Problem details: Each line below from the one containing "it at u-15+4t." through the one containing "tile at u-11+4t." is to be given again exactly, and no line outside that span.

Data listing:
******************************
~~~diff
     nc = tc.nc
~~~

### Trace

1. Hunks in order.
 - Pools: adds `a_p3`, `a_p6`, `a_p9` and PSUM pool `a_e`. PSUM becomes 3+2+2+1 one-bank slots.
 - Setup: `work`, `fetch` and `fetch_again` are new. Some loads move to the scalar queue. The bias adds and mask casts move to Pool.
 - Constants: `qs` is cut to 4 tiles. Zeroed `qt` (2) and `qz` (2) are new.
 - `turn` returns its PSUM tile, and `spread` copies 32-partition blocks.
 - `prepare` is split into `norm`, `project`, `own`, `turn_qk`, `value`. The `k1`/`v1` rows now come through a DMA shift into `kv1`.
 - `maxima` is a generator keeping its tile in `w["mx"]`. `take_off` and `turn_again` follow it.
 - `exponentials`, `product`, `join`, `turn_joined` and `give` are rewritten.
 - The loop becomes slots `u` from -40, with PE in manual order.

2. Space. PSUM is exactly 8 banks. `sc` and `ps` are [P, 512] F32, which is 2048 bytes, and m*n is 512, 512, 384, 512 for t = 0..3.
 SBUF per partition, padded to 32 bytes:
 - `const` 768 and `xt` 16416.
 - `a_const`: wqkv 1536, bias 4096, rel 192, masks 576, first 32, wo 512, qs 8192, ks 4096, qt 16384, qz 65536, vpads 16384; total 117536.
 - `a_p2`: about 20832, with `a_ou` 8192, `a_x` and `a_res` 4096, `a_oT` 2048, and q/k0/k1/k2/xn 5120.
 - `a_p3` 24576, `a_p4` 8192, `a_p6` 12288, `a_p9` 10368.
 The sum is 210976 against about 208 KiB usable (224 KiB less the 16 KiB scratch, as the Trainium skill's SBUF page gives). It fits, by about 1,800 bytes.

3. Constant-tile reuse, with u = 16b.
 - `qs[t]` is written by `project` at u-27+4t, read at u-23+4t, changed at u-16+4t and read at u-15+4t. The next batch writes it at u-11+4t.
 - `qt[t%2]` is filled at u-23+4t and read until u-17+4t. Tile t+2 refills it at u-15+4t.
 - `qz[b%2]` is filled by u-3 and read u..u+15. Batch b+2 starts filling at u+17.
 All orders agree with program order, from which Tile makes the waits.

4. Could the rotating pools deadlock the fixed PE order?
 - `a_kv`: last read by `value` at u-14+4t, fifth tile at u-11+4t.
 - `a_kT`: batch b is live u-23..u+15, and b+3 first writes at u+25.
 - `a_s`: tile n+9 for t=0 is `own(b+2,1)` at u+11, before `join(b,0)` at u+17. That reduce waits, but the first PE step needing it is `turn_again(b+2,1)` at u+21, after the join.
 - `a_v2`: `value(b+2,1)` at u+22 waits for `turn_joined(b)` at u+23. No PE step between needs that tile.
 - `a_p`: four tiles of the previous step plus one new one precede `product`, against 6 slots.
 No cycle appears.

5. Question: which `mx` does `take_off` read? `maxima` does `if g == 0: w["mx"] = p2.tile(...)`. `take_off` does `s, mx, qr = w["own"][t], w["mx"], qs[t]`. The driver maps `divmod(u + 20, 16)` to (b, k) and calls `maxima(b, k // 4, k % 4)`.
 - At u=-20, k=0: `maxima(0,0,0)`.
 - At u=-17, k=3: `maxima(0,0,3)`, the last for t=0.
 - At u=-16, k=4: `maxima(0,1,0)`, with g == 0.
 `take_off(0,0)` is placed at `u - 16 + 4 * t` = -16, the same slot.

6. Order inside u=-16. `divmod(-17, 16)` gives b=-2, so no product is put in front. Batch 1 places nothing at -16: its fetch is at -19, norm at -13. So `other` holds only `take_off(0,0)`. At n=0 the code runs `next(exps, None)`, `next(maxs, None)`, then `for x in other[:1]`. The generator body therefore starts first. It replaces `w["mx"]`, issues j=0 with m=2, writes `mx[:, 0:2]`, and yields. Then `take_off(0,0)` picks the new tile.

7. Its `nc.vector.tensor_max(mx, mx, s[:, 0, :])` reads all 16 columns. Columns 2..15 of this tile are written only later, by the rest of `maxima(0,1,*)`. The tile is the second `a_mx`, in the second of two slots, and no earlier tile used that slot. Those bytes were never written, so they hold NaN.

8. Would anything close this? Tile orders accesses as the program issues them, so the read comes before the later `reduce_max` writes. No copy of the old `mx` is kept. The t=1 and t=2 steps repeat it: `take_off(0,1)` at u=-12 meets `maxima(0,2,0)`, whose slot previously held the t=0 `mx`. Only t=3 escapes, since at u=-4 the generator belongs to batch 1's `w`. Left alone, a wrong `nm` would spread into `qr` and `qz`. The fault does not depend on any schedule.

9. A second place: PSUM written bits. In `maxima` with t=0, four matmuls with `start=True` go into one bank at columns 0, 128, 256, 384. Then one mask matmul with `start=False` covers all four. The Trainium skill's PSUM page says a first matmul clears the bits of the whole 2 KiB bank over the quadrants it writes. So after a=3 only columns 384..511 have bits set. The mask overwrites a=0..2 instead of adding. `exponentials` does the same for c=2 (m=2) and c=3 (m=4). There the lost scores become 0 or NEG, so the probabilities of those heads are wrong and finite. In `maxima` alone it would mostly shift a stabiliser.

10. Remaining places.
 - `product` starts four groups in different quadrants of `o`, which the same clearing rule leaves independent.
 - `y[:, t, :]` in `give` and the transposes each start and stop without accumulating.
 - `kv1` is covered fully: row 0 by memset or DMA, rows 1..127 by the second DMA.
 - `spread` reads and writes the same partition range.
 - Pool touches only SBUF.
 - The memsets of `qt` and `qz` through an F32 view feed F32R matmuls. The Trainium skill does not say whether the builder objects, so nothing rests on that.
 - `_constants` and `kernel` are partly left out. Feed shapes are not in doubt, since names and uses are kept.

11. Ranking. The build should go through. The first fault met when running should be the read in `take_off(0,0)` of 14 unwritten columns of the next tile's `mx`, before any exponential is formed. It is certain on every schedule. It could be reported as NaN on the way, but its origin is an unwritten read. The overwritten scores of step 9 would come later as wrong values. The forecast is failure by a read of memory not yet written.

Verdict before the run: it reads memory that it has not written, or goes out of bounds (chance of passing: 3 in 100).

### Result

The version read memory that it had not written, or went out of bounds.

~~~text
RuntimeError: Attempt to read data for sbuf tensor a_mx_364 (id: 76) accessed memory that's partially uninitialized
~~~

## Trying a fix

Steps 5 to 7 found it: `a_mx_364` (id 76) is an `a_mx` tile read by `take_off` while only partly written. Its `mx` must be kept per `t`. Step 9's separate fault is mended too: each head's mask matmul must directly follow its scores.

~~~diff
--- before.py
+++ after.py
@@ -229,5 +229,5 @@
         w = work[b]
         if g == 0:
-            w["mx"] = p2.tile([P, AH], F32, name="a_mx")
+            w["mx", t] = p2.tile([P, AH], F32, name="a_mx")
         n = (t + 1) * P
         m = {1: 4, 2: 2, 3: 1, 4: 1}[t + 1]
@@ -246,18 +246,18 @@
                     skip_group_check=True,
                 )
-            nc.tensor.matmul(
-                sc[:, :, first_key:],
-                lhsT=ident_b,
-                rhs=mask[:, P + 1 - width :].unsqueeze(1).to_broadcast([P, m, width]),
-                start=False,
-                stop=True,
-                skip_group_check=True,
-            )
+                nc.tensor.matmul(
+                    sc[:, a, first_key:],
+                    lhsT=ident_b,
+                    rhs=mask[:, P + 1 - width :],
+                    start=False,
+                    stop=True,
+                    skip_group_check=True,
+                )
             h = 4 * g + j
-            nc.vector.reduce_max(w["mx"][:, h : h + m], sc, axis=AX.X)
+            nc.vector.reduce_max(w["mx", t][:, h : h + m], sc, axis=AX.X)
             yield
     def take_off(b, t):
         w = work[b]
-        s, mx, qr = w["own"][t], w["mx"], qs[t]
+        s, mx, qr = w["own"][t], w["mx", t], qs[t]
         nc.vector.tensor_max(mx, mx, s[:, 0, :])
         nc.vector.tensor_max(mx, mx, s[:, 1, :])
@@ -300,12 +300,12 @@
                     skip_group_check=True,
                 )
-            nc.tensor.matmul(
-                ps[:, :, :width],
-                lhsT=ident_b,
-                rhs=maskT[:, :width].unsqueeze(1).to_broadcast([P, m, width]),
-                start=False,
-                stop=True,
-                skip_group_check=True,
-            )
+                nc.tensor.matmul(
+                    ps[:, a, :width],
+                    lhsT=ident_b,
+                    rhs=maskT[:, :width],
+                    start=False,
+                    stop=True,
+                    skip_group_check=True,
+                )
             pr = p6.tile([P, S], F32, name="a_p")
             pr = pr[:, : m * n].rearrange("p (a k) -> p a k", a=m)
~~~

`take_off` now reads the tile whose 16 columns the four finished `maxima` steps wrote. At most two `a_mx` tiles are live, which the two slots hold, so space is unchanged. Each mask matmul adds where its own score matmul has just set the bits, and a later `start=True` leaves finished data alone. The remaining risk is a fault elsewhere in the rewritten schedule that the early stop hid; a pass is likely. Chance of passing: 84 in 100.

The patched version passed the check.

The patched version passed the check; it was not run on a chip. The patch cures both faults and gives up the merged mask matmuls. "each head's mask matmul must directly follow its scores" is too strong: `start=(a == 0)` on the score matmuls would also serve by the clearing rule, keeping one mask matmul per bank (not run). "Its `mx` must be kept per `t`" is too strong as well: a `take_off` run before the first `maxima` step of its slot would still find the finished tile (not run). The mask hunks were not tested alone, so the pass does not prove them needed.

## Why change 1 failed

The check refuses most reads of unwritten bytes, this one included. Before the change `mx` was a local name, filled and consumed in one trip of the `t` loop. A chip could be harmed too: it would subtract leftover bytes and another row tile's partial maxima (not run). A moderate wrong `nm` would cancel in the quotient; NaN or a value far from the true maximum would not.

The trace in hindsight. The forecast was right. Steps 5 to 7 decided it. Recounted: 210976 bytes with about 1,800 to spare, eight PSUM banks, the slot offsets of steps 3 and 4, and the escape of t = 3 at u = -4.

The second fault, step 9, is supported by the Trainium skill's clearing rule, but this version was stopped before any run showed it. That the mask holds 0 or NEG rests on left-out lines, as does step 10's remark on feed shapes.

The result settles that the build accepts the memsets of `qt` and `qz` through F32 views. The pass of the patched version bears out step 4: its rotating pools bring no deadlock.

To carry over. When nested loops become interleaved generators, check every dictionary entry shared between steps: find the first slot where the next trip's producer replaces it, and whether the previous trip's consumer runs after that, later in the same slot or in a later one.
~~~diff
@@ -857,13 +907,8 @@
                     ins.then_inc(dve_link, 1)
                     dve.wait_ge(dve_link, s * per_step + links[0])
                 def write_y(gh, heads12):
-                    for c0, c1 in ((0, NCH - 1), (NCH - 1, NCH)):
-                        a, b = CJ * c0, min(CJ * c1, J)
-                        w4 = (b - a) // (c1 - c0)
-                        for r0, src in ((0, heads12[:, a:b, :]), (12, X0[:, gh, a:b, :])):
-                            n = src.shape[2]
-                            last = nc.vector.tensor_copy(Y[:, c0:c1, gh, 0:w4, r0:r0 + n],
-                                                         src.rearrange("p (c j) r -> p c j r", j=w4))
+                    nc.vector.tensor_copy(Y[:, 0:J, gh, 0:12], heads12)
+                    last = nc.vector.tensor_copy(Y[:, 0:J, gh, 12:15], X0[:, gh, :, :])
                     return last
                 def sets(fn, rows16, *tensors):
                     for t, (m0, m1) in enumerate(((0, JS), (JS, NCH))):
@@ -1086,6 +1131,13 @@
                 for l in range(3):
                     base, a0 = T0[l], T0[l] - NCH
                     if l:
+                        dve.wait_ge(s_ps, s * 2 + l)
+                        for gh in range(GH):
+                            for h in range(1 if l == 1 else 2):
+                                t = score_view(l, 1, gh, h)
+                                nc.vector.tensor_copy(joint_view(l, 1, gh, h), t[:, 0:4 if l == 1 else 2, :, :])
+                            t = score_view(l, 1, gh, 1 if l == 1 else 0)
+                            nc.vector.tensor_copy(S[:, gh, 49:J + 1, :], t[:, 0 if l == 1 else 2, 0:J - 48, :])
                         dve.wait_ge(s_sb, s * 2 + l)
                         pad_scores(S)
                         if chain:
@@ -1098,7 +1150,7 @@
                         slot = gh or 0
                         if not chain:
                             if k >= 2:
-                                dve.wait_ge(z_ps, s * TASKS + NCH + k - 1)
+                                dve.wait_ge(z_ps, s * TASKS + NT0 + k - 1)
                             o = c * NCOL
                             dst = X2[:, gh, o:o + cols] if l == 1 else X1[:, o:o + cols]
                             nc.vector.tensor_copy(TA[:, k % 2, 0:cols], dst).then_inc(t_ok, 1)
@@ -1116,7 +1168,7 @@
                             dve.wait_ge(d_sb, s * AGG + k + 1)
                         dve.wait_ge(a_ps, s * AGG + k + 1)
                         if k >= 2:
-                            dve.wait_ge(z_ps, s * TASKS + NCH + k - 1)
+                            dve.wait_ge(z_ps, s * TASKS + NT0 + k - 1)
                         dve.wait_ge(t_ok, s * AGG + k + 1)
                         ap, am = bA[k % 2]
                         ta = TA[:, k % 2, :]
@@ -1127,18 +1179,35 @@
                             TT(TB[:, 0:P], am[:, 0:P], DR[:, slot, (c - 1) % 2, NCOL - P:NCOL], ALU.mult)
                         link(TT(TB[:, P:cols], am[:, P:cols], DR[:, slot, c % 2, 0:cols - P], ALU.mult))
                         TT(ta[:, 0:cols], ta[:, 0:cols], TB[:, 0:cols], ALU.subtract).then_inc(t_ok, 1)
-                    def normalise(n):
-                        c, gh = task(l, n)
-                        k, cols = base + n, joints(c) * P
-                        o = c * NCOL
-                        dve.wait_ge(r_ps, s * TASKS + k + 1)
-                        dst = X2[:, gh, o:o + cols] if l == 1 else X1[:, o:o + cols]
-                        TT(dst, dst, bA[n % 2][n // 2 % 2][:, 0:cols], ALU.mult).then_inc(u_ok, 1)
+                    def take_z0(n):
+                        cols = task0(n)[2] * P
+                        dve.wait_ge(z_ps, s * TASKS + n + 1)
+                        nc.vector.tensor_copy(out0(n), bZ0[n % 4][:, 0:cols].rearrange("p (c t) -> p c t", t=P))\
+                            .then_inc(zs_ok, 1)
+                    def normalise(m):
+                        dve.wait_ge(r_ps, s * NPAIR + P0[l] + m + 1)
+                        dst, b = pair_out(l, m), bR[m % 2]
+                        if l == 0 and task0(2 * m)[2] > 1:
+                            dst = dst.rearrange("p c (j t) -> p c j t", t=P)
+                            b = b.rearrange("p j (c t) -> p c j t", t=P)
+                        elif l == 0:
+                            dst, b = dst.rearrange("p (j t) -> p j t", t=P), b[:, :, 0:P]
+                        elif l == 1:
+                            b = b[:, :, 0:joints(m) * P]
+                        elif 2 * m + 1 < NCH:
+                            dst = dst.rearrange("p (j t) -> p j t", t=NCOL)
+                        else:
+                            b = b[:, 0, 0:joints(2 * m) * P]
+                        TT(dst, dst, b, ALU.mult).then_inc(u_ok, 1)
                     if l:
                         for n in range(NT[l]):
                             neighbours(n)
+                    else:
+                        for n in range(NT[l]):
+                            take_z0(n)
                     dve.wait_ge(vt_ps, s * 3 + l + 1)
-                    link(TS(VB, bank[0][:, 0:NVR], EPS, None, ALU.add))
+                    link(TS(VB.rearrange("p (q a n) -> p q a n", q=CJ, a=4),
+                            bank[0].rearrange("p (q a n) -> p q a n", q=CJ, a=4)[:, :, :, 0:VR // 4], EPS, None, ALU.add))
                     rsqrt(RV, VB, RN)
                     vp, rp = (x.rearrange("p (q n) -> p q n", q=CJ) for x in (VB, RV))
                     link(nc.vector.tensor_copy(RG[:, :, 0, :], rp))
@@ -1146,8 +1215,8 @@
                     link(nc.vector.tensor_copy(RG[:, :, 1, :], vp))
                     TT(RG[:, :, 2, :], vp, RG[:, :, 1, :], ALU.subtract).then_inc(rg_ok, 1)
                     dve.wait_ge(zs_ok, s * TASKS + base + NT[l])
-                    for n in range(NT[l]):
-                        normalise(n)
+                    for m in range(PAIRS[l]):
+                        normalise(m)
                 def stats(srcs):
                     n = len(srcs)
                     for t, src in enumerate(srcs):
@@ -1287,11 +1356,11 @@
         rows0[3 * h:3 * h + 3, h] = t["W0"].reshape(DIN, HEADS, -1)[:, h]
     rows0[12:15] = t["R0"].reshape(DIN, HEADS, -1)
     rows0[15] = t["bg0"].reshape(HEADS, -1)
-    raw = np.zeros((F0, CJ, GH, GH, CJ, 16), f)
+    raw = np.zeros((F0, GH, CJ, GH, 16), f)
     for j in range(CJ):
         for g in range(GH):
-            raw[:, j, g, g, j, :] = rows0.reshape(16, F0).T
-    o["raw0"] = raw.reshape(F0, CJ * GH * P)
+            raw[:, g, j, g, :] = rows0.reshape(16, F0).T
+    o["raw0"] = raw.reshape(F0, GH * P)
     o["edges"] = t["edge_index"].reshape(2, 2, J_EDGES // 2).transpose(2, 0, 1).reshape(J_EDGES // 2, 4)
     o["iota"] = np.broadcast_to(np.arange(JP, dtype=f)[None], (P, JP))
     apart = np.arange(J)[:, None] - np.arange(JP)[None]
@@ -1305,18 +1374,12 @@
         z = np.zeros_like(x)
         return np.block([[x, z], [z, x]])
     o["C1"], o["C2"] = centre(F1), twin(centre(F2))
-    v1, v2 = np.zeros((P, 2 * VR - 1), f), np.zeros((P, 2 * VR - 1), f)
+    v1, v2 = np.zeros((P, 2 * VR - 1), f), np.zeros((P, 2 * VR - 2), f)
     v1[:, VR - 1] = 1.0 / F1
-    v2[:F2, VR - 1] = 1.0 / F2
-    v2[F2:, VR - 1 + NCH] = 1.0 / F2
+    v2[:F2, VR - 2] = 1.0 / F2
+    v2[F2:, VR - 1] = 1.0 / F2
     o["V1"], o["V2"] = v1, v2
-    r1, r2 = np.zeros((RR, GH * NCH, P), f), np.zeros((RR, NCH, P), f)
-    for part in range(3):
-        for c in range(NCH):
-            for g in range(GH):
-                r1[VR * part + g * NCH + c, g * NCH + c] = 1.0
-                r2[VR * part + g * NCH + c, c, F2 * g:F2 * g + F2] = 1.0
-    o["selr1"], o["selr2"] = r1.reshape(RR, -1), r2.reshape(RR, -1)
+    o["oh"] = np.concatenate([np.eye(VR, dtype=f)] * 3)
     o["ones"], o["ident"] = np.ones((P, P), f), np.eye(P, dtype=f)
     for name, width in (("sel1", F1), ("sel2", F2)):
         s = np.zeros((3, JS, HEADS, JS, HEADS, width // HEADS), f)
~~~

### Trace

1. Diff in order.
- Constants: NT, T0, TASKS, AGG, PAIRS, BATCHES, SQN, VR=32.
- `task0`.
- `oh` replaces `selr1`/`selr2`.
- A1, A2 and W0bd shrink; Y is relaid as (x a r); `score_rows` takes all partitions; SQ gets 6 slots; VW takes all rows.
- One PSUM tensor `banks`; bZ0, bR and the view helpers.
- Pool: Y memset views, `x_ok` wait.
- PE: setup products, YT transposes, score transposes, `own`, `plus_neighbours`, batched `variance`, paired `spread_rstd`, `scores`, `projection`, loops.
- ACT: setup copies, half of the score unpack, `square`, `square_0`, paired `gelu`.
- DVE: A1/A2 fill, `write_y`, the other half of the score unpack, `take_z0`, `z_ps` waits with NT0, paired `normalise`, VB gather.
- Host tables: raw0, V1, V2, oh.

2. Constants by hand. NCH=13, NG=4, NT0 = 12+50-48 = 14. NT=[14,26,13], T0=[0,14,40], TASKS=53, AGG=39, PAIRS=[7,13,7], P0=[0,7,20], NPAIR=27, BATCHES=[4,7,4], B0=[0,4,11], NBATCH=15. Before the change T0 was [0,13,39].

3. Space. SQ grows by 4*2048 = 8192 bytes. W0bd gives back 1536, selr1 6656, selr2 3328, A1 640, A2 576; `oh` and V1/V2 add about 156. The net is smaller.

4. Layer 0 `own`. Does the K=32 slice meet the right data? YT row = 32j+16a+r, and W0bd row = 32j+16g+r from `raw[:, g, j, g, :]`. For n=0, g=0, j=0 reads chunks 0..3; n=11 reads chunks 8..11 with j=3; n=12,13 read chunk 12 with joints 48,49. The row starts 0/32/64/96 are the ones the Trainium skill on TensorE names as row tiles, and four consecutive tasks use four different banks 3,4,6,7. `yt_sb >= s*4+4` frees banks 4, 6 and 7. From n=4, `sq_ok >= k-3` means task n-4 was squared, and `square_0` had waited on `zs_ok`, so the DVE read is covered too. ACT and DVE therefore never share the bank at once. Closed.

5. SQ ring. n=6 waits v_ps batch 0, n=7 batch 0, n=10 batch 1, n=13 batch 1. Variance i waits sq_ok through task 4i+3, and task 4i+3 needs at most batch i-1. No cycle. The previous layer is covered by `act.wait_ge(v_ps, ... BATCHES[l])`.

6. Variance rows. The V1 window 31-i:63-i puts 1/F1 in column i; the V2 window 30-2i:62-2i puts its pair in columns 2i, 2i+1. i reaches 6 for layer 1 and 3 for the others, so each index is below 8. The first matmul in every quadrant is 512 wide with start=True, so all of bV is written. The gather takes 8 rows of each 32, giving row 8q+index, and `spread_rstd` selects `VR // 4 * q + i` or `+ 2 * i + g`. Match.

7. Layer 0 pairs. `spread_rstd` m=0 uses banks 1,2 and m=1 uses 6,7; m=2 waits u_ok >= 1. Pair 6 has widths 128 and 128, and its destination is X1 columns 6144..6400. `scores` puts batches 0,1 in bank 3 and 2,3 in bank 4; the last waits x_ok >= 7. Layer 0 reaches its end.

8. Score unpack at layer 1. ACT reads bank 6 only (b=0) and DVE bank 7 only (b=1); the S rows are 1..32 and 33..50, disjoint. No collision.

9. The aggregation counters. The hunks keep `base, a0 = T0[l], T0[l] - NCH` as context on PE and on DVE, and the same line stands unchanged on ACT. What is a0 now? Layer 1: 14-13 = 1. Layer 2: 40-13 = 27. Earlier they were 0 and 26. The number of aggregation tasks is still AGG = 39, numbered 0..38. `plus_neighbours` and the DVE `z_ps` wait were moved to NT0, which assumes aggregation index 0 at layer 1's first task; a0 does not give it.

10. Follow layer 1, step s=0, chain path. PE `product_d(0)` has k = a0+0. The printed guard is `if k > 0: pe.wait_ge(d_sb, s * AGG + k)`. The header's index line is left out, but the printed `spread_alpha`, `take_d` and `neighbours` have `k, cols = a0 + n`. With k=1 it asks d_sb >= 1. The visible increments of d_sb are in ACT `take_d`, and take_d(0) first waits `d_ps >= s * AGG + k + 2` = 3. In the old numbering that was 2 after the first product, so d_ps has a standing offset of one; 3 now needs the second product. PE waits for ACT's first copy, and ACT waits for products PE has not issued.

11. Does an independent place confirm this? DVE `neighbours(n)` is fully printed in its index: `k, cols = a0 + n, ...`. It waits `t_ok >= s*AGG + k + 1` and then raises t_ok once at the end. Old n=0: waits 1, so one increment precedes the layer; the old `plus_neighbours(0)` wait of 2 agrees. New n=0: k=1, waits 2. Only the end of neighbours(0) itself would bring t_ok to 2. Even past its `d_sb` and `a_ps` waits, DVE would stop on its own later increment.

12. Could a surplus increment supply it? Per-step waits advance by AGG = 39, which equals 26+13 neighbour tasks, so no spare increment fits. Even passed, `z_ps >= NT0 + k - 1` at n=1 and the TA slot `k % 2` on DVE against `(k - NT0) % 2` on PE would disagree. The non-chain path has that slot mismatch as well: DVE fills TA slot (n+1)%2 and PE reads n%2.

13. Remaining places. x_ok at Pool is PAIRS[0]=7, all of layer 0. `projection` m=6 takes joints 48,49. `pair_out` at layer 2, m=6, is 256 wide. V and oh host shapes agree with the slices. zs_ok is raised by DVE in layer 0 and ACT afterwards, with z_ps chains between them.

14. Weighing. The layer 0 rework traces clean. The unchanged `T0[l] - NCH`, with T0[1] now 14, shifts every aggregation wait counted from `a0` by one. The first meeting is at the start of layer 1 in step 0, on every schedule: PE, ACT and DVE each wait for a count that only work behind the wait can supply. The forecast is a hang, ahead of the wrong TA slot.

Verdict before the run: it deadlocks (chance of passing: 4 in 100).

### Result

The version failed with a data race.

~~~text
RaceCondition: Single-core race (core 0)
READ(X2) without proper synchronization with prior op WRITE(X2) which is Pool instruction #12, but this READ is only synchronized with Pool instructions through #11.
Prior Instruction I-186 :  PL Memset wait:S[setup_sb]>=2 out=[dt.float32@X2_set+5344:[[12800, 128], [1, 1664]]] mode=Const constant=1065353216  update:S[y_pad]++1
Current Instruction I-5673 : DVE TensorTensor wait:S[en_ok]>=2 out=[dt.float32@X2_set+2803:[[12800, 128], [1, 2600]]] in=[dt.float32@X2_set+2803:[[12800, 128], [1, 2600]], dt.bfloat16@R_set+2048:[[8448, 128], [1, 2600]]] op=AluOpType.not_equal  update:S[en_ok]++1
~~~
******************************
Finished exercise:
 - `qt[t%2]` is filled at u-23+4t and read until u-17+4t. Tile t+2 refills it at u-15+4t.
 - `qz[b%2]` is filled by u-3 and read u..u+15. Batch b+2 starts filling at u+17.
 All orders agree with program order, from which Tile makes the waits.

4. Could the rotating pools deadlock the fixed PE order?
 - `a_kv`: last read by `value` at u-14+4t, fifth tile at u-11+4t.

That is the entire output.